There are 300,000 reasons why Avnet and Datwyler are vying to buy Premier Farnell.  They are all engineers signed up to the UK-based distributor’s element 14 online community.

Avnet needs them because it has lost ground on design-ins against the competition – though there are signs of a recovery – and it needs to cement a strong position with the design community pronto to continue the comeback.

Datwyler wants them to give it a credible play in the global distribution stakes. Right now it has Distrelec and Reichelt, two pan-European players in its stable. That doesn’t hack it on the world stage.

Avnet has a clear view of what Premier Farnell will bring to its party.

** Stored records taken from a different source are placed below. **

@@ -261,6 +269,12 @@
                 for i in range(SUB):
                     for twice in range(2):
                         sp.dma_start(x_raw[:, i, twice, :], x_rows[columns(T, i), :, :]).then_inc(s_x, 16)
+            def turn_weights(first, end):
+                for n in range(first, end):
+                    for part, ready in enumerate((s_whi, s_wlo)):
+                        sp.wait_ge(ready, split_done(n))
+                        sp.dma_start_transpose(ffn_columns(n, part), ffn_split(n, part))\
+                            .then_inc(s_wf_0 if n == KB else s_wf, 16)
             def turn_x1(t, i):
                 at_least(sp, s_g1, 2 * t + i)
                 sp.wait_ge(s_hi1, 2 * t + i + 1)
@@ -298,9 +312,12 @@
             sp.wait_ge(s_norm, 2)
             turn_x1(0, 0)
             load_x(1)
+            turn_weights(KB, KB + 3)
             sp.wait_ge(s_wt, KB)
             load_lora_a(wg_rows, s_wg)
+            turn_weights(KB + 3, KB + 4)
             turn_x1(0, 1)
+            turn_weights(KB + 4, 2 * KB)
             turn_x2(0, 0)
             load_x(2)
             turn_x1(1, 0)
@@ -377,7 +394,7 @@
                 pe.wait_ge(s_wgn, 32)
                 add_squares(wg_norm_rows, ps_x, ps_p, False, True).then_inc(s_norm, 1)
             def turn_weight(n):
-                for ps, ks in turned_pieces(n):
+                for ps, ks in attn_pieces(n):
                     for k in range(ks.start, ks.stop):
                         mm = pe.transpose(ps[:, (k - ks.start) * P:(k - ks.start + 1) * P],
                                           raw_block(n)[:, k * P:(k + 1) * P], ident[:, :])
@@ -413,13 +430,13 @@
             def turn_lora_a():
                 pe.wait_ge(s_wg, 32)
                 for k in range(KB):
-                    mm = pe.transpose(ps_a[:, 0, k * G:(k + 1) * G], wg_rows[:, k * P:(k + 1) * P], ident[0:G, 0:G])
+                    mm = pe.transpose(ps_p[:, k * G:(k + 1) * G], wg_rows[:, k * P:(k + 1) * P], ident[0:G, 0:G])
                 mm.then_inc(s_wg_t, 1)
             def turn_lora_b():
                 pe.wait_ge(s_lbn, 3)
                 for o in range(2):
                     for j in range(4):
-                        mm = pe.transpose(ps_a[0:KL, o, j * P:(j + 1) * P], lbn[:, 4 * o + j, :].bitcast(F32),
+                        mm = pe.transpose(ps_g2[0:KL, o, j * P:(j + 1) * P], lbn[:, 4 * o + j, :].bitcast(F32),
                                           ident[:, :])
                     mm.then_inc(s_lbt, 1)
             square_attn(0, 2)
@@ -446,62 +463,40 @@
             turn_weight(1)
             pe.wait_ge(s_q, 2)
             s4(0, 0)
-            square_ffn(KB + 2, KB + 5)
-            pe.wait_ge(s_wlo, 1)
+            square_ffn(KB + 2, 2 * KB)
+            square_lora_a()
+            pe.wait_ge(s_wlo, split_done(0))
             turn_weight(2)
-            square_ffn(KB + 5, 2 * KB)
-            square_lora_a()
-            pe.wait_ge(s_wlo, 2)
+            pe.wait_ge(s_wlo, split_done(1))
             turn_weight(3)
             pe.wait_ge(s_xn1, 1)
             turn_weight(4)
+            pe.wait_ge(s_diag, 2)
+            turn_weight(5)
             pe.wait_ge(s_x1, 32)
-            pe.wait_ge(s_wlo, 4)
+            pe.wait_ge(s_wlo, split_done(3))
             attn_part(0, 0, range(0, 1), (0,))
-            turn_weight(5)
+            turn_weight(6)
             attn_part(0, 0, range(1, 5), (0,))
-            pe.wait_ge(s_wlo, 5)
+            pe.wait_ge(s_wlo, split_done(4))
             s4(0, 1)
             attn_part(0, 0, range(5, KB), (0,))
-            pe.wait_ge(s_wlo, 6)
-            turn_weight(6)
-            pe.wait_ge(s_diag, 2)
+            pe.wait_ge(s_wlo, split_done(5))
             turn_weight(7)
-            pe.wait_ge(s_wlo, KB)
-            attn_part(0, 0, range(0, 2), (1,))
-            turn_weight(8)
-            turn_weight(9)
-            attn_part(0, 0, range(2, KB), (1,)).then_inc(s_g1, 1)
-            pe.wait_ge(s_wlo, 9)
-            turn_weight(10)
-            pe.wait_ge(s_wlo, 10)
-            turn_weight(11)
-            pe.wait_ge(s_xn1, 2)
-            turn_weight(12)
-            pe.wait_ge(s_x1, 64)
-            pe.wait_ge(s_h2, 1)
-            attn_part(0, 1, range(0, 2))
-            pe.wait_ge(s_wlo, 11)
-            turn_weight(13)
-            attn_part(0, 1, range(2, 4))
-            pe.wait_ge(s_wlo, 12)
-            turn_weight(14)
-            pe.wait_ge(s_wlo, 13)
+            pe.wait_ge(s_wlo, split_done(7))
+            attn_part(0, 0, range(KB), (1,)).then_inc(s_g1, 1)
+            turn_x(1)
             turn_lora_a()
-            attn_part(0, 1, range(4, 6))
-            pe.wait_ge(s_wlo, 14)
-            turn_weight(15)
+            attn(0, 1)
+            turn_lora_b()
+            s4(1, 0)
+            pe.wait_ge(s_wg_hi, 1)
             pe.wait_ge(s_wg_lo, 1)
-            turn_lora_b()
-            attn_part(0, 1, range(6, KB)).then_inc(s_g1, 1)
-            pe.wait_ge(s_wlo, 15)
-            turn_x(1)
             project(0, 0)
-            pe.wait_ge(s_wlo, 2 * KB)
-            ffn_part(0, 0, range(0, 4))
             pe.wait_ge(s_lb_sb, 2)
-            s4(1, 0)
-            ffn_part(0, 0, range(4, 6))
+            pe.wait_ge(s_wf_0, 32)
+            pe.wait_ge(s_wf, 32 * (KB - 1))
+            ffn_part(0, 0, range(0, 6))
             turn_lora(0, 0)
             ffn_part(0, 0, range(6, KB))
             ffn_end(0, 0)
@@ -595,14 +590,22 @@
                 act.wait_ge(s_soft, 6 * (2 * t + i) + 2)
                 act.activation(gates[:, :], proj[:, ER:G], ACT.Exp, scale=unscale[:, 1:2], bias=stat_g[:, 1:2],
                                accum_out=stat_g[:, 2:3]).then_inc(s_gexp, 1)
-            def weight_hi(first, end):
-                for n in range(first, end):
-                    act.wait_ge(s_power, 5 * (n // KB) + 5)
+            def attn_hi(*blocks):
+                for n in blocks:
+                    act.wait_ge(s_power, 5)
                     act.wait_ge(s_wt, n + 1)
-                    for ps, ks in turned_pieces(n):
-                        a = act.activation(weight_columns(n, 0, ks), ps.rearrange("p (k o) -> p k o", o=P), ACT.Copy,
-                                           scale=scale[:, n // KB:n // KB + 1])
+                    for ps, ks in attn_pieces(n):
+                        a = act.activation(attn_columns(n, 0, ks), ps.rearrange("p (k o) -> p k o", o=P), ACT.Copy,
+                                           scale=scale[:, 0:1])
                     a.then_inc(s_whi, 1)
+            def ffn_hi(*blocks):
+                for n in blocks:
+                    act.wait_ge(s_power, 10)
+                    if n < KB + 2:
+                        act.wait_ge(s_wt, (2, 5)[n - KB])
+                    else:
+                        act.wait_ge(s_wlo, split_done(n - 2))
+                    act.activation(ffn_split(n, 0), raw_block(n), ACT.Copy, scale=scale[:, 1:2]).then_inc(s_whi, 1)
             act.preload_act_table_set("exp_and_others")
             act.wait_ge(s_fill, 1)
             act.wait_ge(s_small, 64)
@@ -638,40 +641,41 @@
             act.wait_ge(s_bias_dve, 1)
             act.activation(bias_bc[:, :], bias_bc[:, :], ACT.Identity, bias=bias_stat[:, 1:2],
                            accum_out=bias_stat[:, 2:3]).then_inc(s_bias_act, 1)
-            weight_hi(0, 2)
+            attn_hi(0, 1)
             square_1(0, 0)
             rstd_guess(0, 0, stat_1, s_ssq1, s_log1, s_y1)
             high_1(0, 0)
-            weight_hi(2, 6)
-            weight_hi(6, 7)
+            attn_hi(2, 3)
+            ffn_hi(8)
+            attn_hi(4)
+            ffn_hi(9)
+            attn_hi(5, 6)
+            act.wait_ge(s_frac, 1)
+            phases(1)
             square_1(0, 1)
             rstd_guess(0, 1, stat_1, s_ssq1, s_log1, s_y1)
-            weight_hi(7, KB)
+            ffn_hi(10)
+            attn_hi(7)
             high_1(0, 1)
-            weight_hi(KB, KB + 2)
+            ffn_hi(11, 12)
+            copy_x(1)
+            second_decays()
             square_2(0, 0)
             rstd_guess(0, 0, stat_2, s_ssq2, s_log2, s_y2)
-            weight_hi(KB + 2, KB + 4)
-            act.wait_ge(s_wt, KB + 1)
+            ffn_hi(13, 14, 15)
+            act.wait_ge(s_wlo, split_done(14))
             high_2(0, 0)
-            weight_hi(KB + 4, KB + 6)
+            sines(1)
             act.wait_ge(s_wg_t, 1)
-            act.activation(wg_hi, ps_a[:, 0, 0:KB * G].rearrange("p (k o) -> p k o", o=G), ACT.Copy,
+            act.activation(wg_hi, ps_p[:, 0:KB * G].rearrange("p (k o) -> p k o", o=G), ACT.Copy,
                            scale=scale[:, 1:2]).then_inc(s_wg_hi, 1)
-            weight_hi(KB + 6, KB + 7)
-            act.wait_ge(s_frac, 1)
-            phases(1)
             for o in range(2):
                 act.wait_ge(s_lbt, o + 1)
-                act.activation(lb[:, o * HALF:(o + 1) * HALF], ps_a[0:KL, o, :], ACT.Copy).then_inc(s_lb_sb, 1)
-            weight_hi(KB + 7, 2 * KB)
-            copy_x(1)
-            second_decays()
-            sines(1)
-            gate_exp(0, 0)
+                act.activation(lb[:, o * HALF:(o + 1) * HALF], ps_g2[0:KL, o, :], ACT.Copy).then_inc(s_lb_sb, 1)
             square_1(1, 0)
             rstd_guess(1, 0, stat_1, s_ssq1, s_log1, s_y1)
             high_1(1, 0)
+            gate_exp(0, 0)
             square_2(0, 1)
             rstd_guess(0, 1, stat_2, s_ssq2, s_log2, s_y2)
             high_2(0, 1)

“If you look at what they do for engineers from aviation to prototyping, they’ve been very successful in that space,” Gerry Fay, President, Avnet EM told an analyst briefing following the company’s Q4 financial results.

“Premier Farnell is going to help us engage more deeply with design engineers, plus the digital design tools that we put into place, starting in the Americas and now rolling out around the world, are helping us increase both our registrations and our design wins,” added Fay.  “We think that that’s a huge opportunity for us to help an engineer today move from aviation and prototyping where they would then have to try to find a high volume distributor to be able to help them get to market.”

In other words Avnet will offer a seamless process for engineers and their companies to buy products from protoyping samples to production volumes. Makes sense.

Datwyler is ambitious for its distribution business. It recently invested in a shared infrastructure platform for its businesses and now needs to muscle up the business to get some economies of scale.

To attain a stronger position Datwyler has to buy, it can’t grow organically fast enough so don’t be surprised to see it return with a higher bid, especially following its encouraging first half financial results announced last week.

This could well turn into a battle royal for one clear reason.

There isn’t much out there to buy that fits the bill for either Avnet or Datwyler, given their ambitions.

Digi-Key, a private company and the high service market leader, is probably too expensive even if it was up for sale. It isn’t.

Mouser is part of Warren Buffet’s Berkshire Hathaway conglomerate. With sister company TTI it represents a powerful force in the market. Any suitor would have to buy both and that’s unlikely.

Which leaves the two UK-based outfits – Electrocomponents and Premier Farnell.

Electrocomponents, parent company of RS Components, is in a recovery mode, led by Lindsley Ruth who was poached from Future Electronics to be CEO in April last year.

It has a sizeable industrial business selling everything from screwdrivers to wrenches to head torches, and has invested in its own RSPro own label brand which straddles the electronic and electrical products sectors.

Working out what to do with these businesses would be a distraction, especially for Avnet, which will have little taste for flogging pliers and micrometers.

That is why Avnet has targeted Premier Farnell. Whatever its recent business performance, not great it has to be acknowledged, it has divested much of its industrial business and now 86 per cent of its revenues come from the electronics design engineer facing Farnell element14/Newark element14. Hence its position as Avnet’s preferred dance partner.